El Enterrador

La explosión cogió desprevenido al sargento Megax pero los fragmentos de escombros y metralla que rebotaron contra la superficie púrpura de su servoarmadura apenas le hicieron reaccionar. Su atención estaba fija en su objetivo y una nimiedad como aquella no lograría distraerle.

La Espiral de las Almas Ascendentes se erguía en el centro de un inmenso campo abierto que dominaba toda aquella parte de la ciudad, por lo que aquel que controlara la una también controlaría la otra. Más allá de su valor estratégico, la gigantesca torre gris tenía un profundo significado espiritual para las gentes de Daivir V, pues el campo en el que se había erigido era un cementerio milenario donde descansaban los daivirianos que acompañaron a Solar Macharius en su cruzada toda una era atrás. Rodeada por una enorme galería que ascendía en caracol hasta su cúspide a más de cien metros de altura, la Espiral de las Almas Ascendentes era escenario de un desfile militar anual en honor al Emperador y a Macharius, por desgracia también era una excelente posición elevada en la que apostar artillería pesada y los marines del Caos de la Legión Hidra se habían asegurado su dominio.

Desde una de las curvas de la galería espiral, los cañones automáticos del Caos arrojaron una pulsante lluvia de proyectiles que obligó a Megax a cubrirse tras una de las lápidas de rococemento. Gracias al Emperador, aquel cementerio había sido diseñado para perdurar por tanto tiempo como Su luz brillara sobre aquel mundo. Pero en aquellos tiempos la luz del Emperador se había apagado y sólo quedaba oscuridad. Agazapado tras aquel pequeño monumento a algún héroe pasado cuyo nombre no tenía tiempo de leer, el sargento activó su comunicador.

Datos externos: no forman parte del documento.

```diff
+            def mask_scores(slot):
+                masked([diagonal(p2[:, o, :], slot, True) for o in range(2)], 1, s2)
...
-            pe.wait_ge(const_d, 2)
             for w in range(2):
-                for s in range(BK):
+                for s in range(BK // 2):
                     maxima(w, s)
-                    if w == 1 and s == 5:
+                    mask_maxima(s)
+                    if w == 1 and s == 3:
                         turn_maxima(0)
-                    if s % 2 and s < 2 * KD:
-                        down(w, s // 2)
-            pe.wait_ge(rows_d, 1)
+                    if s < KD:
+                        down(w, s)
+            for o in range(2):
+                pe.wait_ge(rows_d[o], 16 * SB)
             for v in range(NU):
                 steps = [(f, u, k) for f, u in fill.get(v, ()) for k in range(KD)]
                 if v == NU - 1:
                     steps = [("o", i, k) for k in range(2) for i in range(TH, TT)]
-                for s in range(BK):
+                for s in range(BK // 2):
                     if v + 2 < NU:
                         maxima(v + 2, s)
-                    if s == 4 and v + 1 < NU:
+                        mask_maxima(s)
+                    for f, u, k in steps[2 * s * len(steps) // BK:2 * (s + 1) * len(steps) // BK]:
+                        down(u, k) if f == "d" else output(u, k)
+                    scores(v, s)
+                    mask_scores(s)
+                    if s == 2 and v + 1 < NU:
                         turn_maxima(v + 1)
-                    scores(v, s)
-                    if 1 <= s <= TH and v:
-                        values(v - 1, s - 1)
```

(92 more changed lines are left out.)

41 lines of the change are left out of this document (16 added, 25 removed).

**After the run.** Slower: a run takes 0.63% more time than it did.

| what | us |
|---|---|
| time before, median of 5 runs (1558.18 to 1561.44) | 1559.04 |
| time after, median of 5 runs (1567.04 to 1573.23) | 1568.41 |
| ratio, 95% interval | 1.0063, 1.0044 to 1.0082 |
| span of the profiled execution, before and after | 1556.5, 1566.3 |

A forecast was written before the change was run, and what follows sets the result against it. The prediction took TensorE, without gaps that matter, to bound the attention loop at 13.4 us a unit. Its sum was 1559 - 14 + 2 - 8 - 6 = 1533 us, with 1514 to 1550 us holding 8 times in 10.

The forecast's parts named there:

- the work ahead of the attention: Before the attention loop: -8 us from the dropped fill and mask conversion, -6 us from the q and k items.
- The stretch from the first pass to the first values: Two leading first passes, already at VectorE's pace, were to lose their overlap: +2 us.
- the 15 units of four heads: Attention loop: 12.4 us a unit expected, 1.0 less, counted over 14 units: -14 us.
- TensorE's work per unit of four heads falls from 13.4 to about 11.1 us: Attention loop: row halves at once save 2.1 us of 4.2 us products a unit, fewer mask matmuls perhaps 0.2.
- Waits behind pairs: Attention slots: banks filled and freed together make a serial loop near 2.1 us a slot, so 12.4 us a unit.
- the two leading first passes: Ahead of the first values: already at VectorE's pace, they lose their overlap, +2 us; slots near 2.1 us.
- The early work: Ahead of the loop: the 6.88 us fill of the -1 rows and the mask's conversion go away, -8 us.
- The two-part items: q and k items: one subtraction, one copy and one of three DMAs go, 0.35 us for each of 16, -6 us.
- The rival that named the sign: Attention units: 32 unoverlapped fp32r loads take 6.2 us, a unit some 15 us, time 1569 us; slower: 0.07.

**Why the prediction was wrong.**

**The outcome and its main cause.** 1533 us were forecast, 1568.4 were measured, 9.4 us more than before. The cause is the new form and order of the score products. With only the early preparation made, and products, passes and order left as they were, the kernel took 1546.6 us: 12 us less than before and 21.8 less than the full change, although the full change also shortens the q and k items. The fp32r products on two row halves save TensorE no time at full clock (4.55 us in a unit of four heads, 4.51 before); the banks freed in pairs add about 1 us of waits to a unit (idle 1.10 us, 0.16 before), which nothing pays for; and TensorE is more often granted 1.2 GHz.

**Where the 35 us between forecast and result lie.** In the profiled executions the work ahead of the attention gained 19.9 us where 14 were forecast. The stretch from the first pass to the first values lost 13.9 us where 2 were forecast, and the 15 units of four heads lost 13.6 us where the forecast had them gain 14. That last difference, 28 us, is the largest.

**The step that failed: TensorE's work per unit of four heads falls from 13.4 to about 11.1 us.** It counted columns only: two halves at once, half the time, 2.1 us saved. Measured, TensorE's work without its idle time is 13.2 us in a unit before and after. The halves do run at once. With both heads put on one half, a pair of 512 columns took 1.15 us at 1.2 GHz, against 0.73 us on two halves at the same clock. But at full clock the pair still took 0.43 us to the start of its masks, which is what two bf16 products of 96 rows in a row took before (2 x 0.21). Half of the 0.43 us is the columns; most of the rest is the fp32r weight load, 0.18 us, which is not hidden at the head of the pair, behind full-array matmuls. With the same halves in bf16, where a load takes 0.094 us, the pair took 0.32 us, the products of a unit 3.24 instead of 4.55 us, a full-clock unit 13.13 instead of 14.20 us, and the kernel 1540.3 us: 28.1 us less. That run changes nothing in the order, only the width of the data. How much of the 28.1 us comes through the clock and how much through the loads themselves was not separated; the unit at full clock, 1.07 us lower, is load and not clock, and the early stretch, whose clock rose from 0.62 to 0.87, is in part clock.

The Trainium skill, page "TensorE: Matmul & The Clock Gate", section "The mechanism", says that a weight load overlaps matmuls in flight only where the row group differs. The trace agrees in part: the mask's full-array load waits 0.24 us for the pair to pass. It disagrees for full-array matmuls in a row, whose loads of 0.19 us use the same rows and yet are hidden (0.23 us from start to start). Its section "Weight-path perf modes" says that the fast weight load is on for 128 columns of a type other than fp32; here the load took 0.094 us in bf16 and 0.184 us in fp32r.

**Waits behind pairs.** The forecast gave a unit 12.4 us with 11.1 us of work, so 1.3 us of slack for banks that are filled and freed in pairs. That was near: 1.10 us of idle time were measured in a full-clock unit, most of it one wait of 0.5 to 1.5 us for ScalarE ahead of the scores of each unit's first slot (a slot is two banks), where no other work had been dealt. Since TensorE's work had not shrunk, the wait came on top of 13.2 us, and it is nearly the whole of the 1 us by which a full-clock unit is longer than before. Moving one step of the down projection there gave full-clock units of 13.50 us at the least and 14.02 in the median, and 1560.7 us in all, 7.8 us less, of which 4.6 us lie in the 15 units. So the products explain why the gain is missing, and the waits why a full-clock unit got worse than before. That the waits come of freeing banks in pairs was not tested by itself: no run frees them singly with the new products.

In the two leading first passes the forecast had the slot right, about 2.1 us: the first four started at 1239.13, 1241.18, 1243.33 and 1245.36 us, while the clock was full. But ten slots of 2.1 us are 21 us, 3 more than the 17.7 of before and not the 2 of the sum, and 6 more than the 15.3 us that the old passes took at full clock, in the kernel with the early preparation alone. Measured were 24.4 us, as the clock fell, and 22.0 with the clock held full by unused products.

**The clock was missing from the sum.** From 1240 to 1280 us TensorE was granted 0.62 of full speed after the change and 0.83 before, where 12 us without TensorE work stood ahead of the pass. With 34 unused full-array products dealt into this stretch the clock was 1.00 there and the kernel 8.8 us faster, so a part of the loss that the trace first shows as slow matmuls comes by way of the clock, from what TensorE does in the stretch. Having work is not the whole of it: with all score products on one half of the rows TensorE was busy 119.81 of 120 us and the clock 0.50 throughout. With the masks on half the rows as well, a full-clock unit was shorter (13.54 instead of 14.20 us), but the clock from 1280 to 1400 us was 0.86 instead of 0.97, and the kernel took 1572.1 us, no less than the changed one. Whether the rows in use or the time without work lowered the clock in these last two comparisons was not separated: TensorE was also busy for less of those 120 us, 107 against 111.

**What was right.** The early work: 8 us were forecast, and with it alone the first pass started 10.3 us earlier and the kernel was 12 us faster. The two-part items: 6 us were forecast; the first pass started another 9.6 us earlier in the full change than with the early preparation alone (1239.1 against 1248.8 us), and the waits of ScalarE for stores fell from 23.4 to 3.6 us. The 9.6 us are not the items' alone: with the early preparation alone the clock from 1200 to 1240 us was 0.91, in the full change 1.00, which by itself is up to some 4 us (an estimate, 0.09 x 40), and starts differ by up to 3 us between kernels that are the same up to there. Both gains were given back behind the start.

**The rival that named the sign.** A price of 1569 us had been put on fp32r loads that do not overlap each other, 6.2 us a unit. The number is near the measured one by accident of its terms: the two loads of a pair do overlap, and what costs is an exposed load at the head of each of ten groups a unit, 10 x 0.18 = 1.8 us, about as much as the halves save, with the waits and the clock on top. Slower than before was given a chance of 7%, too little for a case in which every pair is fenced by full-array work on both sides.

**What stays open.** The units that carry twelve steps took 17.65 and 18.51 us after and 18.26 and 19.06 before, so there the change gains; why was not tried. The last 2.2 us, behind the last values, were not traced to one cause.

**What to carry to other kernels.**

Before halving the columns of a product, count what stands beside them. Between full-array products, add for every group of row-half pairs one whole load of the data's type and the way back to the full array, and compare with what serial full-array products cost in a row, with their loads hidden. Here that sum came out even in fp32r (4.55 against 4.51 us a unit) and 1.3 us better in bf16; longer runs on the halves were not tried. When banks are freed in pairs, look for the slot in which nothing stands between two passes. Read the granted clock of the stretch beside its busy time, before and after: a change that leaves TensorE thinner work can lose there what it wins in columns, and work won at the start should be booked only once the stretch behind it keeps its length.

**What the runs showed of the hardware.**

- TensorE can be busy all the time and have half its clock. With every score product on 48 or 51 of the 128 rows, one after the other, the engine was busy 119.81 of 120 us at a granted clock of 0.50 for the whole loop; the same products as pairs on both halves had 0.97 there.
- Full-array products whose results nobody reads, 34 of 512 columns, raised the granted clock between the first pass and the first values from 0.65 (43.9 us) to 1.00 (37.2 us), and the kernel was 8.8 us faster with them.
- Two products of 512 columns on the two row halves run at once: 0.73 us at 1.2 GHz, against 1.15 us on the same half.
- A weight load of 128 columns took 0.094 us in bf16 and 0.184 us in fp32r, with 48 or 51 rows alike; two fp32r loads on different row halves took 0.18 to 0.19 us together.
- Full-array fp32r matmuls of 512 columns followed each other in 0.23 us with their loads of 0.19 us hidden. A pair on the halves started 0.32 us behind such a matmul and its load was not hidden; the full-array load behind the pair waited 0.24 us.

– ¡Aquí sargento Megax! ¡El Caos controla totalmente la torre! ¡Múltiples armas pesadas a lo largo de toda la rampa espiral!

– Aguantad, Megax -respondió indolente la voz de su capitán-. La fuerza Cóndor está en camino. Cuando ellos ataquen la torre iniciad el asalto terrestre.

Tras los visores de su casco, los ojos de Megax se abrieron de par en par cuando logró reconocer la oscura silueta que se recortaba contra el cielo sin estrellas, en lo alto de la torre.

– ¡Negativo, señor! -respondió- ¡Ataque aéreo inviable! ¡Repito: ataque aéreo invi…

EnterradorUn proyectil impactó justo al otro lado de la lápida, pulverizándola en una poderosa explosión. De no haber estado allí, Mégax habría sido quien saltara en pedazos pero, aunque aquel soldado caído le había protegido una última vez, salió despedido hacia atrás dando tumbos. Incluso su instinto y su físico de marine espacial quedaron aturdidos el tiempo necesario para que le acribillaran mientras yacía en el suelo humeante si su unidad no hubiera corrido a arrastrarle tras otra de las lápidas. Las interminables hileras de tumbas proporcionaban muchos puntos de cobertura, pero toda protección era escasa bajo la sombra que coronaba la Espiral de las Almas.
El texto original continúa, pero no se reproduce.